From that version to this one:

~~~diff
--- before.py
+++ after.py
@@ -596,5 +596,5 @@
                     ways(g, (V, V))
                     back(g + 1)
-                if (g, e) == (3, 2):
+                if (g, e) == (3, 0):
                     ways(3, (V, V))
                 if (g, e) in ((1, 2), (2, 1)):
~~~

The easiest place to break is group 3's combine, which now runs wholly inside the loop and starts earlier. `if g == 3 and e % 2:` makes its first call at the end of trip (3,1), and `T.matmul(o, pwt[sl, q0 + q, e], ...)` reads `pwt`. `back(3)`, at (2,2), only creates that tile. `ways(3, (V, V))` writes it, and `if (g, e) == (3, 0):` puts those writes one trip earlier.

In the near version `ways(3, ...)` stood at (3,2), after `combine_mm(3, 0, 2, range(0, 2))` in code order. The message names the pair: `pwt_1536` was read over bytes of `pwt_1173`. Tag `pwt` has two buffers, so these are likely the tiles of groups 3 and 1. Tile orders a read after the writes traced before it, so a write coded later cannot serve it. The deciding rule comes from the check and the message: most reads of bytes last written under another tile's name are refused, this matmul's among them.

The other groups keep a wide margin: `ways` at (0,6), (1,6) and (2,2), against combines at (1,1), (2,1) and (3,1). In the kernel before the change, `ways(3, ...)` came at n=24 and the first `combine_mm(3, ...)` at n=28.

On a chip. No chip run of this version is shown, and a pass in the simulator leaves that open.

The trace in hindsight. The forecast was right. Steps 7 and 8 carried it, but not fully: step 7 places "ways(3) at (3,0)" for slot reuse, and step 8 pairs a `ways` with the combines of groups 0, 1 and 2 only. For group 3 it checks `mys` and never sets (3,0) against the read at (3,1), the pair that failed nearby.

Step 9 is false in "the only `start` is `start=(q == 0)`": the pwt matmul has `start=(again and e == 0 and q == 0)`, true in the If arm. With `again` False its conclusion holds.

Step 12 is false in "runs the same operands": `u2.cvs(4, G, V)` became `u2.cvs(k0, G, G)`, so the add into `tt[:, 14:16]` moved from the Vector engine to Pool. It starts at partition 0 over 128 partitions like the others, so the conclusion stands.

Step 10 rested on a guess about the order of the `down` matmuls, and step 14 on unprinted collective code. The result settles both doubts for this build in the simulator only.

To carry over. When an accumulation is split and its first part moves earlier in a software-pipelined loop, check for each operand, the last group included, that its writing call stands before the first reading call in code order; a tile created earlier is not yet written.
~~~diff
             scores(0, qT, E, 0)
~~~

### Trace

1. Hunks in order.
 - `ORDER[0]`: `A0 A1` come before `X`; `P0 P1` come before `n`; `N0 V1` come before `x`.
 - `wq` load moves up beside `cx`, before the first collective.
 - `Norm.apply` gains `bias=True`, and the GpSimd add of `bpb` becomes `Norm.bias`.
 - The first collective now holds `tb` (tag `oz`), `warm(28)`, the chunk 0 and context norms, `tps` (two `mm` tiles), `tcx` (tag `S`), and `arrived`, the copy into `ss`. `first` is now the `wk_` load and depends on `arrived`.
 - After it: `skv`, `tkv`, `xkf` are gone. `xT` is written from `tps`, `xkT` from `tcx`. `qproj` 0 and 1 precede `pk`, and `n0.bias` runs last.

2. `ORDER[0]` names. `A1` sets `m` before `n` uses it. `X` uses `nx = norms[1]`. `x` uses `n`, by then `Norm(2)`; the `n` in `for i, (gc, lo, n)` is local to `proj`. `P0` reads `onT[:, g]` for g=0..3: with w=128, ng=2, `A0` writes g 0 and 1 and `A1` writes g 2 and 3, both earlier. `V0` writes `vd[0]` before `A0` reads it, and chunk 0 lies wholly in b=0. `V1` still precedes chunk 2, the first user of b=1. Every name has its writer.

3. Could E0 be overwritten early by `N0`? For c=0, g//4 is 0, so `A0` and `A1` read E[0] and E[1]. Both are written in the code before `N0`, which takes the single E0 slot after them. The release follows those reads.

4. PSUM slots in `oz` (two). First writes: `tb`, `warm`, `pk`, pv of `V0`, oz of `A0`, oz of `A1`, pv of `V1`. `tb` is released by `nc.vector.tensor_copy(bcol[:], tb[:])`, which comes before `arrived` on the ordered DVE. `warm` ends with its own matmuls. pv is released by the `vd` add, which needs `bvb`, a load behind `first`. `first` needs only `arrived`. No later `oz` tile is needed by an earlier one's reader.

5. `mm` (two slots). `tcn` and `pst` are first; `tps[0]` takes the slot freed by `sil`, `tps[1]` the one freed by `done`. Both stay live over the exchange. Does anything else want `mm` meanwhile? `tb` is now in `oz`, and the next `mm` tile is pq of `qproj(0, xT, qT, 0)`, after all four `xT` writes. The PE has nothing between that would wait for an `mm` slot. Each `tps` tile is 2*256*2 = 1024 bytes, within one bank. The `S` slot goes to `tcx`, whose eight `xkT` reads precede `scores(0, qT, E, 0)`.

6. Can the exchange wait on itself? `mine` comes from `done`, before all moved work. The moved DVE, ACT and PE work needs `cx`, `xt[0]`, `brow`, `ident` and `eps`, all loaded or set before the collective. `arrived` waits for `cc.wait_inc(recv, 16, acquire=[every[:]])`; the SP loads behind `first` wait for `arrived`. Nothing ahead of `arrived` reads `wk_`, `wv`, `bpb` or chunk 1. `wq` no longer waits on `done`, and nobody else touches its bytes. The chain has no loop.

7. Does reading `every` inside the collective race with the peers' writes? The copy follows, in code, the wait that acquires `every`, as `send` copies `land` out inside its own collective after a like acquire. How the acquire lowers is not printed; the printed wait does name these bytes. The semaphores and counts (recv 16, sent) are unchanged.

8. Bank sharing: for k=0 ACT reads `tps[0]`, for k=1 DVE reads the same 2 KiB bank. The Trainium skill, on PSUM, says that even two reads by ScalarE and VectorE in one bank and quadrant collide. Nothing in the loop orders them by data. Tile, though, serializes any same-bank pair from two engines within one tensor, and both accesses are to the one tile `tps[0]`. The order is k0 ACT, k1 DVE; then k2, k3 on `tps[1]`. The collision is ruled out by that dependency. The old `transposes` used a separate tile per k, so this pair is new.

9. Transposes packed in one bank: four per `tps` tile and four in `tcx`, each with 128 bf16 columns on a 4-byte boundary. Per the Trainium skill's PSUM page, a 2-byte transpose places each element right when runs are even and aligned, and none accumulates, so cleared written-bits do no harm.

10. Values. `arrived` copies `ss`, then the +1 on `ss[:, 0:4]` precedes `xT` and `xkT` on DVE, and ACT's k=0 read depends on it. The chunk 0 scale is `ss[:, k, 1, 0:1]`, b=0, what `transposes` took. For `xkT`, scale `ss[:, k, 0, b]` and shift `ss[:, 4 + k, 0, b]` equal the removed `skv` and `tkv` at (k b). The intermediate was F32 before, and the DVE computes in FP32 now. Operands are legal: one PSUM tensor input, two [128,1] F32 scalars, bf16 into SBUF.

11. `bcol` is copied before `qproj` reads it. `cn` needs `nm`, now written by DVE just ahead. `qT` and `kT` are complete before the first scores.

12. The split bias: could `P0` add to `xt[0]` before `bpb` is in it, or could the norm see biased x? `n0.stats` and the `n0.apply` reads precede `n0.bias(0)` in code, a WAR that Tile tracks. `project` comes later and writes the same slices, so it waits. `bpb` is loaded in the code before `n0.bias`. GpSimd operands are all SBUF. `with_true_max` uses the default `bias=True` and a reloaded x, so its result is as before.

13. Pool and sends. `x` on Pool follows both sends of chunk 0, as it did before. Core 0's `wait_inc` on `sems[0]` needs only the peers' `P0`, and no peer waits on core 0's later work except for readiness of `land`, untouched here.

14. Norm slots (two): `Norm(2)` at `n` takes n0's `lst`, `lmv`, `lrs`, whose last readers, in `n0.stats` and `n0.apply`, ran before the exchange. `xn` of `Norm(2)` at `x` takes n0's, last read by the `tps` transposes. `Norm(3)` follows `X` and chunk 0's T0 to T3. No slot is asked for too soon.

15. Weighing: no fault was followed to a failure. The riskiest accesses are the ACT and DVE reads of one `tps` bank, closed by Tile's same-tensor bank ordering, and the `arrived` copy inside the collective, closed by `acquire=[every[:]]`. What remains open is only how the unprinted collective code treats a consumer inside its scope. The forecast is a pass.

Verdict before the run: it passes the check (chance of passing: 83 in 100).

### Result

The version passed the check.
_____
* What is needed *
Find the line with "takes the slot" in the material above. Reproduce it and each line after it up to and including the line with "8. Bank sharing: for".

* Result *
5. `mm` (two slots). `tcn` and `pst` are first; `tps[0]` takes the slot freed by `sil`, `tps[1]` the one freed by `done`. Both stay live over the exchange. Does anything else want `mm` meanwhile? `tb` is now in `oz`, and the next `mm` tile is pq of `qproj(0, xT, qT, 0)`, after all four `xT` writes. The PE has nothing between that would wait for an `mm` slot. Each `tps` tile is 2*256*2 = 1024 bytes, within one bank. The `S` slot goes to `tcx`, whose eight `xkT` reads precede `scores(0, qT, E, 0)`.

6. Can the exchange wait on itself? `mine` comes from `done`, before all moved work. The moved DVE, ACT and PE work needs `cx`, `xt[0]`, `brow`, `ident` and `eps`, all loaded or set before the collective. `arrived` waits for `cc.wait_inc(recv, 16, acquire=[every[:]])`; the SP loads behind `first` wait for `arrived`. Nothing ahead of `arrived` reads `wk_`, `wv`, `bpb` or chunk 1. `wq` no longer waits on `done`, and nobody else touches its bytes. The chain has no loop.

7. Does reading `every` inside the collective race with the peers' writes? The copy follows, in code, the wait that acquires `every`, as `send` copies `land` out inside its own collective after a like acquire. How the acquire lowers is not printed; the printed wait does name these bytes. The semaphores and counts (recv 16, sent) are unchanged.

8. Bank sharing: for k=0 ACT reads `tps[0]`, for k=1 DVE reads the same 2 KiB bank. The Trainium skill, on PSUM, says that even two reads by ScalarE and VectorE in one bank and quadrant collide. Nothing in the loop orders them by data. Tile, though, serializes any same-bank pair from two engines within one tensor, and both accesses are to the one tile `tps[0]`. The order is k0 ACT, k1 DVE; then k2, k3 on `tps[1]`. The collision is ruled out by that dependency. The old `transposes` used a separate tile per k, so this pair is new.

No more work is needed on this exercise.